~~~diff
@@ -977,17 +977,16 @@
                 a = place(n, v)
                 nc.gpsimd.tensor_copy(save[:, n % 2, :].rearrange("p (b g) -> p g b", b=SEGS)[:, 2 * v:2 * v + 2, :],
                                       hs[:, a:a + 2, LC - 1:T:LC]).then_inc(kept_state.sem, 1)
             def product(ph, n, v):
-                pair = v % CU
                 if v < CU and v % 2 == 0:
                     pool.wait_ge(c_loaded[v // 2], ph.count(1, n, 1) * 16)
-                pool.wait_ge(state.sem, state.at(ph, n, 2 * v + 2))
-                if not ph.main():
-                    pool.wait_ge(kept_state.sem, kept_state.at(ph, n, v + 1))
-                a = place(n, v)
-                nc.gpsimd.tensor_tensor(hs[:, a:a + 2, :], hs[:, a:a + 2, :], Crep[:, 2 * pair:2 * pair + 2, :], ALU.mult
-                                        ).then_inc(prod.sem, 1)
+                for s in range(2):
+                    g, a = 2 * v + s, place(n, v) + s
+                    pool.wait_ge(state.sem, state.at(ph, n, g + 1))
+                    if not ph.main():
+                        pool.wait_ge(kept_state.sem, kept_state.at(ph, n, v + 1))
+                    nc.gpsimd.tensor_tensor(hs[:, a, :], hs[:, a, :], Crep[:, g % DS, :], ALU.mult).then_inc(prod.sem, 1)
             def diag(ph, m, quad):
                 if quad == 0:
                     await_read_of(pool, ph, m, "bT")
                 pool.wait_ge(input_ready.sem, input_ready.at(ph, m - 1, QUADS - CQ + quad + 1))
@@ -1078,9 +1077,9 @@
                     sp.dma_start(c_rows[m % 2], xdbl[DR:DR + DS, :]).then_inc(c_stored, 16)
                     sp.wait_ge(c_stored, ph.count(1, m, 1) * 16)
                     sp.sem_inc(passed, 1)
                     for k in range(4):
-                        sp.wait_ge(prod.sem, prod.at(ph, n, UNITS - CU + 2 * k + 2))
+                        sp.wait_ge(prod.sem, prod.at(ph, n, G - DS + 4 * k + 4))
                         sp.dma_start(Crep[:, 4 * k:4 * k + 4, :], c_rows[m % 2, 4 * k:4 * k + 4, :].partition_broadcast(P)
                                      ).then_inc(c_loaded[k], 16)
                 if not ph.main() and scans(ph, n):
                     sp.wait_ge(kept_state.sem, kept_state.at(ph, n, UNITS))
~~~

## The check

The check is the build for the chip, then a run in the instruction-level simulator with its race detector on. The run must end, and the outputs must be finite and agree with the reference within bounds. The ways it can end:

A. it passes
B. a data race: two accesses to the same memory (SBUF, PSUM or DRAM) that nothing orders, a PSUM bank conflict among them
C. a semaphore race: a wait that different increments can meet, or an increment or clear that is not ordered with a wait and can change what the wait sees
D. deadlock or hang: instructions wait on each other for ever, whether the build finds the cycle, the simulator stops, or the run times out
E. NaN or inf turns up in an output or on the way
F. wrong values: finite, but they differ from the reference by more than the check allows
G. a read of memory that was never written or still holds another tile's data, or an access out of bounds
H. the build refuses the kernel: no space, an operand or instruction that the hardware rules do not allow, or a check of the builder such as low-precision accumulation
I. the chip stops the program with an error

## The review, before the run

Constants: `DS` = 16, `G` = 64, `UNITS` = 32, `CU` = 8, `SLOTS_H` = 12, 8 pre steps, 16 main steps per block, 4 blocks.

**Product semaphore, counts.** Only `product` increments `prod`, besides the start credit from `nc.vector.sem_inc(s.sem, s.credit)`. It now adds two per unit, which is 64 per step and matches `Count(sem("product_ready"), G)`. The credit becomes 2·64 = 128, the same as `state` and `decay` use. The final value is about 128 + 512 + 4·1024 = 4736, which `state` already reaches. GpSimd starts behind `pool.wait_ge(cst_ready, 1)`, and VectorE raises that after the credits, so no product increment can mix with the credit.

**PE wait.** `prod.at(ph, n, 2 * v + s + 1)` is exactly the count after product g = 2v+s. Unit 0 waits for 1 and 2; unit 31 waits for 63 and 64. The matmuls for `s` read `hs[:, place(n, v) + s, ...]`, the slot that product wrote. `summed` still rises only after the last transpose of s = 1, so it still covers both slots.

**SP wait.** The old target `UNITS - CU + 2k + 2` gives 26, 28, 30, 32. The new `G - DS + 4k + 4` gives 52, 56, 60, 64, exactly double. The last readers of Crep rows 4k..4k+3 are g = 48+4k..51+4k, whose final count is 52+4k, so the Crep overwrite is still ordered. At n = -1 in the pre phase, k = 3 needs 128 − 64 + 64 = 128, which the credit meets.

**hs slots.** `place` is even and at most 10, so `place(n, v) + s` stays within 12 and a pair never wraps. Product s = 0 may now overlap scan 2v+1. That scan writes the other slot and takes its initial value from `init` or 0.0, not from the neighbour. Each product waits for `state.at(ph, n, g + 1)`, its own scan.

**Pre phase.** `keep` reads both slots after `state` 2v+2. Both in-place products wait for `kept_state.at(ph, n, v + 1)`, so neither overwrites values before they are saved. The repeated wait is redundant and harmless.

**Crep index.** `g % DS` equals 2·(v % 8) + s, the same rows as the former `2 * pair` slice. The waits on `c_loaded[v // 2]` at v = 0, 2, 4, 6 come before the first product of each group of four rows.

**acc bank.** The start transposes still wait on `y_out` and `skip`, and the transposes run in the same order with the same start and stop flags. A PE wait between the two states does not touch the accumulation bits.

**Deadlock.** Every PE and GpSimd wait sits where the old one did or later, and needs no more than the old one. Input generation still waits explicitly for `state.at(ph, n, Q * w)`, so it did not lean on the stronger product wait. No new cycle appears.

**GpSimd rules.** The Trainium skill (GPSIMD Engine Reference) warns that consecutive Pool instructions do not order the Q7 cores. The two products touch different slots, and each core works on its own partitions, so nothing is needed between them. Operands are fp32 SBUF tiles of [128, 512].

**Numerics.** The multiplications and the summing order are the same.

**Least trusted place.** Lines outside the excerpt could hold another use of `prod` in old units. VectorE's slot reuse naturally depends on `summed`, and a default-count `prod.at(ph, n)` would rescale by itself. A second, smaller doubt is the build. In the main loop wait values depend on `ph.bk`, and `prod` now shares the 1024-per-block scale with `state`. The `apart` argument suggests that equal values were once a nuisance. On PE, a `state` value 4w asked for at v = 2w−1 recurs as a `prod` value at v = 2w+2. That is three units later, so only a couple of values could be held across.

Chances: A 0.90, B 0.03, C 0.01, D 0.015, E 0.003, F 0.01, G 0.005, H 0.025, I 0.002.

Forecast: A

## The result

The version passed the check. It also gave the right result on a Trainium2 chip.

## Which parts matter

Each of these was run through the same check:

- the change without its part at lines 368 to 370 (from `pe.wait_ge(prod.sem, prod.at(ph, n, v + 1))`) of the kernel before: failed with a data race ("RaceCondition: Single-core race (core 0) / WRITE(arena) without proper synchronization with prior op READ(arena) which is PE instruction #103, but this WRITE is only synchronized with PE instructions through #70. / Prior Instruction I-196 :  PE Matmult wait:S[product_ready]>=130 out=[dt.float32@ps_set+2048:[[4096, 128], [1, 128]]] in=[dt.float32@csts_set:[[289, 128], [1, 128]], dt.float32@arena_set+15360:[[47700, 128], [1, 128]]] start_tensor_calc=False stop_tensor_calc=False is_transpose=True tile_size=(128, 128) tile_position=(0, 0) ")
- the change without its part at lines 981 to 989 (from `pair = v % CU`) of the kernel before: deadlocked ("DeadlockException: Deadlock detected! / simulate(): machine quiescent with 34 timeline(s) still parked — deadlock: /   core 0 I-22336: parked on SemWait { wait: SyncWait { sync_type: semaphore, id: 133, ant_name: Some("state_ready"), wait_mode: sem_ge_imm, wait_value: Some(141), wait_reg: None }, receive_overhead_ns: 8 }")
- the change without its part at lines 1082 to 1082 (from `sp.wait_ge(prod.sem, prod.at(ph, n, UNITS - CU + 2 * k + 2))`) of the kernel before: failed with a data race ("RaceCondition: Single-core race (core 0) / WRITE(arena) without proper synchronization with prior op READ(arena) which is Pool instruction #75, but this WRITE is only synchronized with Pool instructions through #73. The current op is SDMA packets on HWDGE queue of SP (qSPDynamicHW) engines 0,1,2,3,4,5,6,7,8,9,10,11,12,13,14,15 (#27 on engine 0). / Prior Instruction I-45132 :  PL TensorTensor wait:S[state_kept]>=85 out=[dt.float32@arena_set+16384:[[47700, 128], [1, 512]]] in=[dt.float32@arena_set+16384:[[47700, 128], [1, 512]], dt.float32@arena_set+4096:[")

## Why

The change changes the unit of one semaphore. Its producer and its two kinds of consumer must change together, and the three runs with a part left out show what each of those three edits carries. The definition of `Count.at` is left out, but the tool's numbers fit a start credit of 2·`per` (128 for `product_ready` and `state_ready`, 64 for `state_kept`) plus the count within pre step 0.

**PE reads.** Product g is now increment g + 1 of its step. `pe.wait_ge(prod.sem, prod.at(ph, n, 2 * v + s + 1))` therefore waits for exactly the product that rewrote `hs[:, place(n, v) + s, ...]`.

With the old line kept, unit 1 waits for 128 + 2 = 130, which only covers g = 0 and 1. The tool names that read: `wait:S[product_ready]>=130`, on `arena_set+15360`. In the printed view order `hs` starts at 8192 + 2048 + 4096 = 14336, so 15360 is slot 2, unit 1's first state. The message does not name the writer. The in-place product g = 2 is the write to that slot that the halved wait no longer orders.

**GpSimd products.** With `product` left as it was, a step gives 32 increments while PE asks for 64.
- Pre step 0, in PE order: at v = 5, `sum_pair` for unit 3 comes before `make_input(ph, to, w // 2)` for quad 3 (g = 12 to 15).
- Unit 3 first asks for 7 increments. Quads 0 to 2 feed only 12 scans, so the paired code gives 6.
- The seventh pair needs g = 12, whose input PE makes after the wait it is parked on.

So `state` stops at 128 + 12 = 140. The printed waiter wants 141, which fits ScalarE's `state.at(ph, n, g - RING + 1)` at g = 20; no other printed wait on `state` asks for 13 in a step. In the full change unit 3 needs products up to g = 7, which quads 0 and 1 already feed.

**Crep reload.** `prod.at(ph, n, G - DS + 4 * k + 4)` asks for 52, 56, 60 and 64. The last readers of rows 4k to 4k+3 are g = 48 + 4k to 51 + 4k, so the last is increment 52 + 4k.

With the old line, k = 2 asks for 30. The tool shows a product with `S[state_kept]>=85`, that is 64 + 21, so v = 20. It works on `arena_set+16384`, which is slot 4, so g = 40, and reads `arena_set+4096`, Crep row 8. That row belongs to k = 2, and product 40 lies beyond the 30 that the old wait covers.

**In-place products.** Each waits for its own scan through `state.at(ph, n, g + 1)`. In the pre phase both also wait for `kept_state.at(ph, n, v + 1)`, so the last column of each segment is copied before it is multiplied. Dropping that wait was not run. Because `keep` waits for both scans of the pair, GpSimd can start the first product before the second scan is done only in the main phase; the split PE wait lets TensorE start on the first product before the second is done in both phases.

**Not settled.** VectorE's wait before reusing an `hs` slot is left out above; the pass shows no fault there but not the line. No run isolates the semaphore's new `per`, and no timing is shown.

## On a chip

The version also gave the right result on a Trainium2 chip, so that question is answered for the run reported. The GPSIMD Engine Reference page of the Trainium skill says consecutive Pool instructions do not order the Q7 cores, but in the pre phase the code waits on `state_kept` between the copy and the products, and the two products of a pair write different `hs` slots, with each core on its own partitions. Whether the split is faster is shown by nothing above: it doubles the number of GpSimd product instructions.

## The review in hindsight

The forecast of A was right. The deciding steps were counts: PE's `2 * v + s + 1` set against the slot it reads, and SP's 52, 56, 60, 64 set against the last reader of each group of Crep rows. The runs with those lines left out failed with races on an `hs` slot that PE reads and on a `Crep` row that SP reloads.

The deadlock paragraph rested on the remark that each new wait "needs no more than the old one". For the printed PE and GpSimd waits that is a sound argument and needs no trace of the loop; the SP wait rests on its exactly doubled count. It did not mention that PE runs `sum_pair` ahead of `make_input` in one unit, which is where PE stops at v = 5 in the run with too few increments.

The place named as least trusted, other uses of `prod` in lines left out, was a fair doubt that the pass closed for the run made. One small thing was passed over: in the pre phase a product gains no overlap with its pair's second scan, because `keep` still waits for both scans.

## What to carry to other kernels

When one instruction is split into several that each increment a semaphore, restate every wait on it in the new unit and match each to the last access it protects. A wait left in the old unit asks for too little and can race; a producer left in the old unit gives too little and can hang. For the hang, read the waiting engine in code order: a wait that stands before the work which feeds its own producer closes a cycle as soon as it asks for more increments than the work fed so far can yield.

**Task brief**
Your task is to collect every line above that contains the word "steps".

**Result below**
Constants: `DS` = 16, `G` = 64, `UNITS` = 32, `CU` = 8, `SLOTS_H` = 12, 8 pre steps, 16 main steps per block, 4 blocks.
The forecast of A was right. The deciding steps were counts: PE's `2 * v + s + 1` set against the slot it reads, and SP's 52, 56, 60, 64 set against the last reader of each group of Crep rows. The runs with those lines left out failed with races on an `hs` slot that PE reads and on a `Crep` row that SP reloads.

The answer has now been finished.